Federal Office for Economic Affairs and Export Control

Agency overview
- Formed: 1954
- Preceding agency: Bundesamt für Wirtschaft (BAW) Bundesausfuhramt;
- Jurisdiction: Government of Germany
- Headquarters: Eschborn, close to Frankfurt
- Employees: About 910
- Parent agency: Federal Ministry of Economics and Technology (Germany)

= Federal Office of Economics and Export Control =

German federal agency

The Federal Office for Economic Affairs and Export Control (Bundesamt für Wirtschaft und Ausfuhrkontrolle, short BAFA) is a German federal agency. The BAFA is authorised to make the final decision on whether German goods are permitted for export.

==History==
The predecessor Bundesamt für Wirtschaft (BAW) (Federal Office of Economics) was founded in 1954. Its original name was Bundesamt für gewerbliche Wirtschaft (Federal Office for Industrial Economics). In 1975 it moved to Eschborn, where in 1975 the Bundesausfuhramt (Federal Office of Export) came into being. Eventually both offices got combined.

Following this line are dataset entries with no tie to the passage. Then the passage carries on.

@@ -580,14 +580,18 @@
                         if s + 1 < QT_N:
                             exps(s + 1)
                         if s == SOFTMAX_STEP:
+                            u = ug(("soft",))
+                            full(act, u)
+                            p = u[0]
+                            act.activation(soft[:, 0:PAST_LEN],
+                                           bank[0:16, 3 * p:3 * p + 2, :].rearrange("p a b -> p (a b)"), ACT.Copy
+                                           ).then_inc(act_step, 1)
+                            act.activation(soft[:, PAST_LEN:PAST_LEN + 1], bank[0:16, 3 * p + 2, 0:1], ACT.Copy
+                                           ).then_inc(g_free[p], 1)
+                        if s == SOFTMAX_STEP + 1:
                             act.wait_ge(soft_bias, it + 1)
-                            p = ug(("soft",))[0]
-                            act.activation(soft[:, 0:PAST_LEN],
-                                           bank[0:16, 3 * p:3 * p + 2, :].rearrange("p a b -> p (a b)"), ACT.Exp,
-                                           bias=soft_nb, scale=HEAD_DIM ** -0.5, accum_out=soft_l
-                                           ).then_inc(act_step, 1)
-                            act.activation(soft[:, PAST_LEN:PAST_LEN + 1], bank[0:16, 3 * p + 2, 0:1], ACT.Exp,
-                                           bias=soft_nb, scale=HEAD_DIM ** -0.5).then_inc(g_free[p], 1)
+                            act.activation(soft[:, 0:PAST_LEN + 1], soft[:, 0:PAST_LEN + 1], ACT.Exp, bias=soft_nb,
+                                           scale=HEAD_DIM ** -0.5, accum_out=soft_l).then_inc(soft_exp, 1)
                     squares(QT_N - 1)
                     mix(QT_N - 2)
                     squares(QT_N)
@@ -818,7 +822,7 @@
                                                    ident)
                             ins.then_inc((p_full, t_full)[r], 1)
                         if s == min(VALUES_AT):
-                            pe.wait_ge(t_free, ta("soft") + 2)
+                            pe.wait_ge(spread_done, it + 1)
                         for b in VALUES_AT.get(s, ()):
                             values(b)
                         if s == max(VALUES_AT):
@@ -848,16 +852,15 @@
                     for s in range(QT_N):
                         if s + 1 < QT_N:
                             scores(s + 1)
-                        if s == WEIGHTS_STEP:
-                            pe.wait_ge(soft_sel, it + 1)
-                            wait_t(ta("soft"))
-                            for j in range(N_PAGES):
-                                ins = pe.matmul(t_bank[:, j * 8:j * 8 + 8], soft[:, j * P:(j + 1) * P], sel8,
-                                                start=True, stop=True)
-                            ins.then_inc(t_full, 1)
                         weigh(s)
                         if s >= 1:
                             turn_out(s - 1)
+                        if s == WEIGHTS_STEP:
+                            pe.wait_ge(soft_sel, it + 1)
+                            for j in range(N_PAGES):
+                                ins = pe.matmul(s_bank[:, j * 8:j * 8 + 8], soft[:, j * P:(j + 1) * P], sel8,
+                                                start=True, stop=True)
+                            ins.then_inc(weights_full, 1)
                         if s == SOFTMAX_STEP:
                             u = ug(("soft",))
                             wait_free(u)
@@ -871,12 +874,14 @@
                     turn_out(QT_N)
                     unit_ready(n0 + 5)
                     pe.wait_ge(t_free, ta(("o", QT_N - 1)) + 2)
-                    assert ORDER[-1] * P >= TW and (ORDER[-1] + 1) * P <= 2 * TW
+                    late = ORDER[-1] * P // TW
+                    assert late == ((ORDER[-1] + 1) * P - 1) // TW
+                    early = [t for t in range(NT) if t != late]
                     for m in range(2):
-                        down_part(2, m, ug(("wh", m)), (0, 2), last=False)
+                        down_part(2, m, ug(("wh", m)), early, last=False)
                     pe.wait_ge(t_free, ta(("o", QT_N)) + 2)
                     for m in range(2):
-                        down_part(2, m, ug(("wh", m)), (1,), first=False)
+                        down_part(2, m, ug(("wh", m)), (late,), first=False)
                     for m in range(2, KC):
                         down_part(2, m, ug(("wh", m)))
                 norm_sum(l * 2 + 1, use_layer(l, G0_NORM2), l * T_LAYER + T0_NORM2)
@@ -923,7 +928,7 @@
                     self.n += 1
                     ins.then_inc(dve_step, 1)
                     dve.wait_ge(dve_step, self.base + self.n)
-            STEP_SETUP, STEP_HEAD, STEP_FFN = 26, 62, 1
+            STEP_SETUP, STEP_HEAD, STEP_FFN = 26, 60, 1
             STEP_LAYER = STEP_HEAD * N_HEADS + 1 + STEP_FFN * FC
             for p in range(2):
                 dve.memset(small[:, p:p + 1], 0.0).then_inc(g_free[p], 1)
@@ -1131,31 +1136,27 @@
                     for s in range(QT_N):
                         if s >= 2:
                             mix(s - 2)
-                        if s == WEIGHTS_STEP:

BAFA's parent agency is the Federal Ministry of Economics and Technology.

== Responsibilities ==

All items listed by the Australia Group, Missile Technology Control Regime, Nuclear Suppliers Group, and Wassenaar Arrangement are subject to export control in Germany. Germany implements the European Dual Use Export Control Annex. All these control documents are the responsibility of BAFA.

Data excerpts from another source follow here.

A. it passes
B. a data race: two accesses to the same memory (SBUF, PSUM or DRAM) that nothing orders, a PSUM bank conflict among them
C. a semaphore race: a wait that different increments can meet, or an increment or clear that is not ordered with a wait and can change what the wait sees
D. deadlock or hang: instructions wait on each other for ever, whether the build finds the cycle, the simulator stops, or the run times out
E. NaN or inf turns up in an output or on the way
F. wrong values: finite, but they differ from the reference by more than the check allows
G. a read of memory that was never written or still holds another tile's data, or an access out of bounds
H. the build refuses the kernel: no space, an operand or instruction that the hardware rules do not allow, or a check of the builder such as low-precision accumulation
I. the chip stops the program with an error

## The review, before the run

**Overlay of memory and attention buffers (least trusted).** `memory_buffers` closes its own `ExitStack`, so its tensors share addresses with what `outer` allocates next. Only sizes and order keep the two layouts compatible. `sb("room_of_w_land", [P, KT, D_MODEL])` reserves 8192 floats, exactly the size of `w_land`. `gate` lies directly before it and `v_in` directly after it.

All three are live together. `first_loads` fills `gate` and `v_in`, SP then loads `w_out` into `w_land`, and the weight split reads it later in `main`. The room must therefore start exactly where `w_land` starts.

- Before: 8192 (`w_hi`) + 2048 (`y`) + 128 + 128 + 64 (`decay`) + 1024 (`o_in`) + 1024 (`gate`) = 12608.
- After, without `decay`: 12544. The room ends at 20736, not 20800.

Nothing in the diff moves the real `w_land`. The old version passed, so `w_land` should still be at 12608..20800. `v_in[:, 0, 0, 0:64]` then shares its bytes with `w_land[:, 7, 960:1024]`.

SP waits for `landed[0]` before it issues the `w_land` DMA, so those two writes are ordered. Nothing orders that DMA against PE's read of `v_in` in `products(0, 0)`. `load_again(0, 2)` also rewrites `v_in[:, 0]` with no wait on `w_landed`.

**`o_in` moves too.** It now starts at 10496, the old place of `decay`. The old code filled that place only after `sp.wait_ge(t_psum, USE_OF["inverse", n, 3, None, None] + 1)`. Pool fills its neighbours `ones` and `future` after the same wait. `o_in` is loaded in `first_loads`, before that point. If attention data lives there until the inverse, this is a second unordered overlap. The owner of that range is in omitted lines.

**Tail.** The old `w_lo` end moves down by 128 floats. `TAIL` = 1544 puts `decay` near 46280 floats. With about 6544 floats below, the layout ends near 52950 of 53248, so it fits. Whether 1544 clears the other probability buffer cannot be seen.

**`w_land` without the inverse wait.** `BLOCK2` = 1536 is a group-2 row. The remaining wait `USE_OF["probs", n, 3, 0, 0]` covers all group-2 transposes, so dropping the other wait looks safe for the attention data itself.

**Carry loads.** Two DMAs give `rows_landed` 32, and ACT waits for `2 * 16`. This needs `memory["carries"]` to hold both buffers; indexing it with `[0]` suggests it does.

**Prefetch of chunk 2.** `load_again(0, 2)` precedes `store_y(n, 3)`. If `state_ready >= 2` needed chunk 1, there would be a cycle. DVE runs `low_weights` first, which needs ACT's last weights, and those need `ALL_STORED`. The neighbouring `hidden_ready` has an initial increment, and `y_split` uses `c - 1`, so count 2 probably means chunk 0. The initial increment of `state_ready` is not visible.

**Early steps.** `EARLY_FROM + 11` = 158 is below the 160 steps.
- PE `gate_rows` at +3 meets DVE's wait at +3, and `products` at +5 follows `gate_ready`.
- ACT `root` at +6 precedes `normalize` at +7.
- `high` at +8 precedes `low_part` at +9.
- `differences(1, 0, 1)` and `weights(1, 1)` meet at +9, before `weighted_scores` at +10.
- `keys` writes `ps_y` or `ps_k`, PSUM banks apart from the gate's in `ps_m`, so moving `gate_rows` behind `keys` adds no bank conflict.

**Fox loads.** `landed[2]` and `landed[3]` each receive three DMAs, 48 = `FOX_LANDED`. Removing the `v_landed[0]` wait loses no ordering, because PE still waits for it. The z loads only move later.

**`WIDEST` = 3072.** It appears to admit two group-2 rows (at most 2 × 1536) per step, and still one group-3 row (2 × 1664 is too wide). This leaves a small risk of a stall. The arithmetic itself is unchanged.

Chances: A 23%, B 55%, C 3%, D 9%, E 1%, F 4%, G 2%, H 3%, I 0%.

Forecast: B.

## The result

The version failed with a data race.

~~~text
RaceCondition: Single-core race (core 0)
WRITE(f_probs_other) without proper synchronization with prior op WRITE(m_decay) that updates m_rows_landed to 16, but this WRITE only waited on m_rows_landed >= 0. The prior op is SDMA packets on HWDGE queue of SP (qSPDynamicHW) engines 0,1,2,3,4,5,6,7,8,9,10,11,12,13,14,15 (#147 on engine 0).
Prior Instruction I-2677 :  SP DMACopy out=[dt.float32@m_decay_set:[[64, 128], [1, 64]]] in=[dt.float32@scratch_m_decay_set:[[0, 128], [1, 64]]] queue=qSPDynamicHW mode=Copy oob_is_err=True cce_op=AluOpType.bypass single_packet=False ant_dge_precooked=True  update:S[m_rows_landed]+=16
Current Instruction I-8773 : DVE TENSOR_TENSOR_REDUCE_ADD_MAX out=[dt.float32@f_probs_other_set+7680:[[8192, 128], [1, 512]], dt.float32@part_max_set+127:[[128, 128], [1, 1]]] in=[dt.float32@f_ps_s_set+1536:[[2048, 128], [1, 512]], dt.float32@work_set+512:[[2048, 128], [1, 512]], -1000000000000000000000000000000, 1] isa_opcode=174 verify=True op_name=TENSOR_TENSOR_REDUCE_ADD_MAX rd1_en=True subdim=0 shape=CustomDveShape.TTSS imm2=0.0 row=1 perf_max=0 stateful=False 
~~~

=== Oversight for Arms Trade Treaty ===
The BAFA is tasked with oversight of the Arms Trade Treaty in Germany, and the domestic Kriegswaffenkontrollgesetz (War weapons control act). The BAFA has been entrusted by the Council of the EU with the technical implementation of the EU ATT Outreach Project.

The BAFA receives arms and dual-use export license applications and also uses a consolidated list to determine how the item should be controlled. Germany's consolidated Export List includes a section for arms and one for dual-use items. Some items in the arms section, contained in a specific list known as "war weapons," are subject to additional prohibitions and licensing requirements under the War Weapons Control Act, and are reviewed and approved by another part of the Federal Ministry of Economics and Technology. When applying for an export license to BAFA, applicants have to submit a copy of the war weapons license granted by the Federal Ministry of Economics and Technology if the export is subject to the War Weapons Control Act.

=== Foreign trade ===
The office oversees German exports in general and the export of weaponry and dual-use technology in particular. The BAFA keeps detailed lists of goods which have to be scrutinized before a consent is possible. Hereby it considers embargos and international regulations such as the Chemical Weapons Convention and the Nuclear Suppliers Group.

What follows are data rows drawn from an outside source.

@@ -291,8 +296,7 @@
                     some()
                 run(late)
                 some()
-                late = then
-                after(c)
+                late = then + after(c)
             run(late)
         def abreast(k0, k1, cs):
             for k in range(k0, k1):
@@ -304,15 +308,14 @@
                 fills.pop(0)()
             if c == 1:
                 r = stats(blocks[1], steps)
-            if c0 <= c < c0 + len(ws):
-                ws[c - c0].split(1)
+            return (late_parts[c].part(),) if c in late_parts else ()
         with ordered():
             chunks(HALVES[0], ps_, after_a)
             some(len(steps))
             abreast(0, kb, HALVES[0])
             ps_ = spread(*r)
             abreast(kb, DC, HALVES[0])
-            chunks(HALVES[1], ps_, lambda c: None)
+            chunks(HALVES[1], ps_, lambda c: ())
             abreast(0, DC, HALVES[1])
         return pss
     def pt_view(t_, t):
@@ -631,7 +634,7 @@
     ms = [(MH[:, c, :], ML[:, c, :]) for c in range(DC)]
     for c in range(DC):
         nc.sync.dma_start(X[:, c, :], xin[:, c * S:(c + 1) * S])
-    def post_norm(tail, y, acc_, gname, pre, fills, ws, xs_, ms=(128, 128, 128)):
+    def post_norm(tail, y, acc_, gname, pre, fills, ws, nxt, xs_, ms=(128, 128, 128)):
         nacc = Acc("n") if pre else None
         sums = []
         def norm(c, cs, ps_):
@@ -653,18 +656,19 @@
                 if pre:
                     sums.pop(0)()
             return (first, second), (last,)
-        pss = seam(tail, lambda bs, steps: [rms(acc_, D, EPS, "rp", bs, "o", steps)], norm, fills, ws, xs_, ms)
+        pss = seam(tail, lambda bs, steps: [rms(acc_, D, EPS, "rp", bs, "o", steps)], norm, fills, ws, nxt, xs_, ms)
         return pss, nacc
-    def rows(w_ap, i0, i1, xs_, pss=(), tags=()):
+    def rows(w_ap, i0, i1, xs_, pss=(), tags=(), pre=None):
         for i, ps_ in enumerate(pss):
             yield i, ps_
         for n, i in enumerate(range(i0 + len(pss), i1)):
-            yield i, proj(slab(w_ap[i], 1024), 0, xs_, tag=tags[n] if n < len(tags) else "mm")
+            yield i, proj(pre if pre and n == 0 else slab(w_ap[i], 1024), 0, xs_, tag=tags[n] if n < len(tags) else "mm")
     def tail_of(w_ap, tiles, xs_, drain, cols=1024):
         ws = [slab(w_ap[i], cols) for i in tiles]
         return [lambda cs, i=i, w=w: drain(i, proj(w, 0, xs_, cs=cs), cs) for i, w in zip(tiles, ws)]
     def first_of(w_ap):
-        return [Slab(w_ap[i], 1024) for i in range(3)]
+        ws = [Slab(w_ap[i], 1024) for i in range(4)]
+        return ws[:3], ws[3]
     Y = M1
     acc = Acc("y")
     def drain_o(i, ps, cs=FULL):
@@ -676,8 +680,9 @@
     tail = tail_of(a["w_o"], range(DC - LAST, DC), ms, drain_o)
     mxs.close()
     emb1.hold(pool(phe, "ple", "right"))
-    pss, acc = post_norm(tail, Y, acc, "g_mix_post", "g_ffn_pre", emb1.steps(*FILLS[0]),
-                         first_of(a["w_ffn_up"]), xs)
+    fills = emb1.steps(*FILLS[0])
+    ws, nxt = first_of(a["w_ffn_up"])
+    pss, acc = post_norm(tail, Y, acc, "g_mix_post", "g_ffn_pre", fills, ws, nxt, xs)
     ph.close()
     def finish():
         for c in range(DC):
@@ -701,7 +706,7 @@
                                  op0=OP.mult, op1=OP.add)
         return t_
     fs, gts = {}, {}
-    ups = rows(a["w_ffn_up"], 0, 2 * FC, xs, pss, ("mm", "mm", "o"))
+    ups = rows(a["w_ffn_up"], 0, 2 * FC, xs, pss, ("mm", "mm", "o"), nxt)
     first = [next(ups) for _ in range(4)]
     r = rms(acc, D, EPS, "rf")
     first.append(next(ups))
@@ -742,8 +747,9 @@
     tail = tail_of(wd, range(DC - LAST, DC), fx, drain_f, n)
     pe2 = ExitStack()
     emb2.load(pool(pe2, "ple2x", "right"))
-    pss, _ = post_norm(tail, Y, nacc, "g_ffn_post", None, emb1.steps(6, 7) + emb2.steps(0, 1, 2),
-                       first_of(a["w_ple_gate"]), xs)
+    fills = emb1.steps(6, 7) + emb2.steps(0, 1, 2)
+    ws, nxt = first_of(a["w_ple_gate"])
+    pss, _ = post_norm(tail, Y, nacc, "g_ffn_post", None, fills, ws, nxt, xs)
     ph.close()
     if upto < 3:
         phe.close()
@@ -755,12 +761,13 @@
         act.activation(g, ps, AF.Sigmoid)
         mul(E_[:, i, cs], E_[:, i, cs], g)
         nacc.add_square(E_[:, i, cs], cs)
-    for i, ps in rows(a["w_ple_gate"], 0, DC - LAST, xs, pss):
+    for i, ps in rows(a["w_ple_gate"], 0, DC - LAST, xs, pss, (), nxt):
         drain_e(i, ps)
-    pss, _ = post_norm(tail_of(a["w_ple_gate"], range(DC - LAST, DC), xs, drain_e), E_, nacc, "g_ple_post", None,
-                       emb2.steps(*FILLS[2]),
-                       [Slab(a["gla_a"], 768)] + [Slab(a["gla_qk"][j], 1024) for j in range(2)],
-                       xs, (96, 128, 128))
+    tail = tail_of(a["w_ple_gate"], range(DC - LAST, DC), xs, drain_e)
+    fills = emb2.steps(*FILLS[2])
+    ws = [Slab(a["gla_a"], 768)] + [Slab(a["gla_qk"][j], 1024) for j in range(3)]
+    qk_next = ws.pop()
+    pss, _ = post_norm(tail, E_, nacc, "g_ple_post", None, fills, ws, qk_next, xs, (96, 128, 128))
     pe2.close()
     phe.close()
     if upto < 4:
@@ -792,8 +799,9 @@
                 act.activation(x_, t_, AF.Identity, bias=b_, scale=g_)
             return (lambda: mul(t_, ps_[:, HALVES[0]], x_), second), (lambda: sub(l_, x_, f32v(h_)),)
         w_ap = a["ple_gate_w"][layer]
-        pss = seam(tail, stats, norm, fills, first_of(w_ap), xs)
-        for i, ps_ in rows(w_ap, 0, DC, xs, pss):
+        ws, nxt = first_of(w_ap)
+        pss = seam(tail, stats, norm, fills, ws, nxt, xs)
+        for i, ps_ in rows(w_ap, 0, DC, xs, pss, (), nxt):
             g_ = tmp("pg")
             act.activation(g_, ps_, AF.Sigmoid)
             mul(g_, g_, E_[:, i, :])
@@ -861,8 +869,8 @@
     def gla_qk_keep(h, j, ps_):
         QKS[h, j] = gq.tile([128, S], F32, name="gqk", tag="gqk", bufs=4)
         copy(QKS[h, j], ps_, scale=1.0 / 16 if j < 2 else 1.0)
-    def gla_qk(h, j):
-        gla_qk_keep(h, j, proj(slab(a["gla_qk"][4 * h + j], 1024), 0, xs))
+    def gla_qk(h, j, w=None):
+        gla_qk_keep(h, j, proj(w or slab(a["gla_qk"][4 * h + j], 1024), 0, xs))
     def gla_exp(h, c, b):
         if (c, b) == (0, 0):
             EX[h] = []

On behest of the European Union the BAFA also enforces the Union's regulations concerning the import of specific goods including textile and steel.

Moreover, the office supports countries outside the European Union in case they are about to establish their own export control systems.

=== Promotion of economic development ===
The BAFA strives to improve the competitiveness of small and medium enterprises. It promotes management consulting, helps companies to present their products at international trade fairs etc.

=== Energy and environmental protection ===

The main goal is to promote efficient energy use as well as establishing a sustainable energy supply. The office's programmes for that matter pursue for example a growing use of cogeneration. This includes incentives for evolvements in the field of renewable energy on the grounds of solar thermal energy, biomass and heat pumps. The BAFA also offers professional certification for appropriate constructions and consultants for energy conservation.